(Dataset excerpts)
★ ★ ★ ★ ★

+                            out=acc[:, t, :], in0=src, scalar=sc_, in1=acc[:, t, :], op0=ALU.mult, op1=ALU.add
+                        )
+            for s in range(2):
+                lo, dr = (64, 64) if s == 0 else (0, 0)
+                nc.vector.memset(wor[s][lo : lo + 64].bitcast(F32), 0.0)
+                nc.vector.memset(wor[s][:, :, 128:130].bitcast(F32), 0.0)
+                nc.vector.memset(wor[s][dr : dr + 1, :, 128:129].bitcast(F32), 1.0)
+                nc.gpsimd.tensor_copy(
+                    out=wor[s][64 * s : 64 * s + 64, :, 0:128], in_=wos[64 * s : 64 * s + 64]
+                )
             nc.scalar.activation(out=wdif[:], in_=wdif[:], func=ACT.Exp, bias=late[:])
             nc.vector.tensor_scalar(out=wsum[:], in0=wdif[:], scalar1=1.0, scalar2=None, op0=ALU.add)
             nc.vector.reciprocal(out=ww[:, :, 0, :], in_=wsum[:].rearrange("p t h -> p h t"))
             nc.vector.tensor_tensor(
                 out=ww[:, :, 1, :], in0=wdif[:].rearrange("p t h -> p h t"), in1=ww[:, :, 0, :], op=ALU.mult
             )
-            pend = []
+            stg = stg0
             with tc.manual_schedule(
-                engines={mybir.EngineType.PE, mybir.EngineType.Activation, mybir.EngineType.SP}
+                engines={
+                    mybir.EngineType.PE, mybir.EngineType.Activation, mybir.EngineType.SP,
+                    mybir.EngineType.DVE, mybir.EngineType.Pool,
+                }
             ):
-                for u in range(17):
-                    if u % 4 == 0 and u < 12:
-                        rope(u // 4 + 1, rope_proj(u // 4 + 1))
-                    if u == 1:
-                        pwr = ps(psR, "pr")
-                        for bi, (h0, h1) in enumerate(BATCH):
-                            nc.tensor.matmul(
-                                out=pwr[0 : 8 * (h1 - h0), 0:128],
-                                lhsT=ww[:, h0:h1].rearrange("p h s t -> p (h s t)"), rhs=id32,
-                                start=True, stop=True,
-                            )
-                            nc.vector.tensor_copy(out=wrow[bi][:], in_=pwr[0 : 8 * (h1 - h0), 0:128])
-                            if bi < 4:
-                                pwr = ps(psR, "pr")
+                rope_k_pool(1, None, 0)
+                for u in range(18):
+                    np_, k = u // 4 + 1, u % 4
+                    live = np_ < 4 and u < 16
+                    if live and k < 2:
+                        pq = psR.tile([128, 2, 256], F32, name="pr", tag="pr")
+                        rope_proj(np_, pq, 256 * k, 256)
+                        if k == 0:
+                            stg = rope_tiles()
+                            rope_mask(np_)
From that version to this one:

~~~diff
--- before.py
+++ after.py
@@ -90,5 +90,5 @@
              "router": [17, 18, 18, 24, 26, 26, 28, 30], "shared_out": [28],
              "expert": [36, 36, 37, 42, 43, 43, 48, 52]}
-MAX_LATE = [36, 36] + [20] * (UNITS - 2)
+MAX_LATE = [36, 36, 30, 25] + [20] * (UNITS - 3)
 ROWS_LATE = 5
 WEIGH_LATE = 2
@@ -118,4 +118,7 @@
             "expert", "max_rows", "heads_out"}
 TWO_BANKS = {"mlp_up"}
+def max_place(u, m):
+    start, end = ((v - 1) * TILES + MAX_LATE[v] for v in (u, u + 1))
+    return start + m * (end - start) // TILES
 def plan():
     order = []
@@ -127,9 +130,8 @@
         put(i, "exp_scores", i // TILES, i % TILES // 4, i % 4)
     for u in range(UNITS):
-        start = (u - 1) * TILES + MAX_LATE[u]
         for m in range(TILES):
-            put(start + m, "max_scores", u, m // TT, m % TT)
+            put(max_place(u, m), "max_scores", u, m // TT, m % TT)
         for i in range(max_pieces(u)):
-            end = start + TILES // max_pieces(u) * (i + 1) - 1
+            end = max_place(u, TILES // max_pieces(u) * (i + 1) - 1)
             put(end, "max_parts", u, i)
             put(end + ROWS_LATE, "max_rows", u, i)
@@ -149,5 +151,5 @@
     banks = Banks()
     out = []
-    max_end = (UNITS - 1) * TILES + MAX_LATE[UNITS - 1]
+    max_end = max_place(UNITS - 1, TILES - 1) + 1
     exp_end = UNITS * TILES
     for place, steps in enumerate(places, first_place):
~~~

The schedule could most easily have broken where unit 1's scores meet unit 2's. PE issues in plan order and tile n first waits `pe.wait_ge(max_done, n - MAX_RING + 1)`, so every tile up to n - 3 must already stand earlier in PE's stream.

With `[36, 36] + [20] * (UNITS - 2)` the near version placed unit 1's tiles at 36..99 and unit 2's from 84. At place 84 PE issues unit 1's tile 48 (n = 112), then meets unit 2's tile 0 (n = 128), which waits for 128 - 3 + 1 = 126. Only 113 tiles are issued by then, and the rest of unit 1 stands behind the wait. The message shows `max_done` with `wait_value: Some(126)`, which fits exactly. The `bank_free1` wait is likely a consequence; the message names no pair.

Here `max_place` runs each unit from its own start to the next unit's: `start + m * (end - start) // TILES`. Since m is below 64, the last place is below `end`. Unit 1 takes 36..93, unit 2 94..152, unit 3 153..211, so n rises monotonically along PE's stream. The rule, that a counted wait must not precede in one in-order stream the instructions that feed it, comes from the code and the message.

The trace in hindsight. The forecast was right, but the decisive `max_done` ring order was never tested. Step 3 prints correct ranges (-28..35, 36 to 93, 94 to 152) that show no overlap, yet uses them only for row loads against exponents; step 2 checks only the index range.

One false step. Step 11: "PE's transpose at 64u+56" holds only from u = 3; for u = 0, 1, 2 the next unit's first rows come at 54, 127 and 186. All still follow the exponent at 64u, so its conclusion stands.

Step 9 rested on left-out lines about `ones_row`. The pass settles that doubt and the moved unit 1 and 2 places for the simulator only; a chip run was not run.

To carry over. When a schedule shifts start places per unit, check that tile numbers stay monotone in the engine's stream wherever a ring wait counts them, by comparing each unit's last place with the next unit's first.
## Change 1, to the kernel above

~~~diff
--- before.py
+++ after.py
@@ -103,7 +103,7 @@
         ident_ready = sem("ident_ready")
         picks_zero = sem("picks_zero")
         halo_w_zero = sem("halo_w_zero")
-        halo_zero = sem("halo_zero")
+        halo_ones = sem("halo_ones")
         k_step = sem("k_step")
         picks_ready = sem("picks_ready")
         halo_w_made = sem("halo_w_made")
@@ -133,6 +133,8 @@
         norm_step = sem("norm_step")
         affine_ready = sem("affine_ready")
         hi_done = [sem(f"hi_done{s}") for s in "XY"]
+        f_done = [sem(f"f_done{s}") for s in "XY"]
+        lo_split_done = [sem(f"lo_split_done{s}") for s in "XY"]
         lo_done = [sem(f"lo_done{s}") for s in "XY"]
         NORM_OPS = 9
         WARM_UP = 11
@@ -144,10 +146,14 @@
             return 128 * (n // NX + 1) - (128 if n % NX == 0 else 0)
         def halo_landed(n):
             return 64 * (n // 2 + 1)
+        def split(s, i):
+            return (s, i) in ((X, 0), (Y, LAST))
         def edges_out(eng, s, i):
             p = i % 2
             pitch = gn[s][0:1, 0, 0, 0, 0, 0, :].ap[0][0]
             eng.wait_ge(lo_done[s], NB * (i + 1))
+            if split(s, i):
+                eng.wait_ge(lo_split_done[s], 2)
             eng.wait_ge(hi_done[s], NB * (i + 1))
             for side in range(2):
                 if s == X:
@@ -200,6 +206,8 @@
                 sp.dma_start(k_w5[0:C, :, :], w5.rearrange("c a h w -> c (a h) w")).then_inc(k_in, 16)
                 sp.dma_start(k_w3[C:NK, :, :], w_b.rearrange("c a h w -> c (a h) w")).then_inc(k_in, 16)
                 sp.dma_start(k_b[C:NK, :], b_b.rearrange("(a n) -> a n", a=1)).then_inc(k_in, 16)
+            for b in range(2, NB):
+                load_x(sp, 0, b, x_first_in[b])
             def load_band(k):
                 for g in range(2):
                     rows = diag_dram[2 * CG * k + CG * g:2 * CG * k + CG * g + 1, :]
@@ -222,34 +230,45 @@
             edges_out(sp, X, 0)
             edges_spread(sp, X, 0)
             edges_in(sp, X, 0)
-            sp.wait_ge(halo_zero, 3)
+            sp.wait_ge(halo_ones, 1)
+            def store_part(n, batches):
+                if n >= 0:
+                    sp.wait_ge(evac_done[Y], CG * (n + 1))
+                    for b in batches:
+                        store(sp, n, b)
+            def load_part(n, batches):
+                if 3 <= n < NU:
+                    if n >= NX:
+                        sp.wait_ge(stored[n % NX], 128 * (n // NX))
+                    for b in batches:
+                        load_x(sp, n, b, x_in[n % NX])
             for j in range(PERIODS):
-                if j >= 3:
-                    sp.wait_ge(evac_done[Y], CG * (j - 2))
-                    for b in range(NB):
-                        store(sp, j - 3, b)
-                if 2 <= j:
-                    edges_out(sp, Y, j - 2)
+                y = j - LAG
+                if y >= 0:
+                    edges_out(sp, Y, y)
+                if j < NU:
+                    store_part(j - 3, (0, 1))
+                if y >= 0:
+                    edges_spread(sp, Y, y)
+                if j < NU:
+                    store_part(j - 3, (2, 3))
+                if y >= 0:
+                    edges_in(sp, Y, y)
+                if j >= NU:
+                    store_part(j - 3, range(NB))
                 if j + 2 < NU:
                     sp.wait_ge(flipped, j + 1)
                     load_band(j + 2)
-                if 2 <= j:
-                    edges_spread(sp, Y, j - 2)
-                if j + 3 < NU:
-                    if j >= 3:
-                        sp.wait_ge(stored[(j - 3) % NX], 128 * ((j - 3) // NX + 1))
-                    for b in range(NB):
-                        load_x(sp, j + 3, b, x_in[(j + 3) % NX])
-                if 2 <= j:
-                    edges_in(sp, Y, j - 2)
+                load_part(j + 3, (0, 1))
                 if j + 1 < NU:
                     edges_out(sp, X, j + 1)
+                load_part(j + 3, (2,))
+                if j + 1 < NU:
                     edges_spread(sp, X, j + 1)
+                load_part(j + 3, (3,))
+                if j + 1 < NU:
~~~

★ ★ ★ ★ ★

## What you need to do
Each line in the data that holds the string "wsum" must be returned.

## Answer to the exercise
             nc.vector.tensor_scalar(out=wsum[:], in0=wdif[:], scalar1=1.0, scalar2=None, op0=ALU.add)
             nc.vector.reciprocal(out=ww[:, :, 0, :], in_=wsum[:].rearrange("p t h -> p h t"))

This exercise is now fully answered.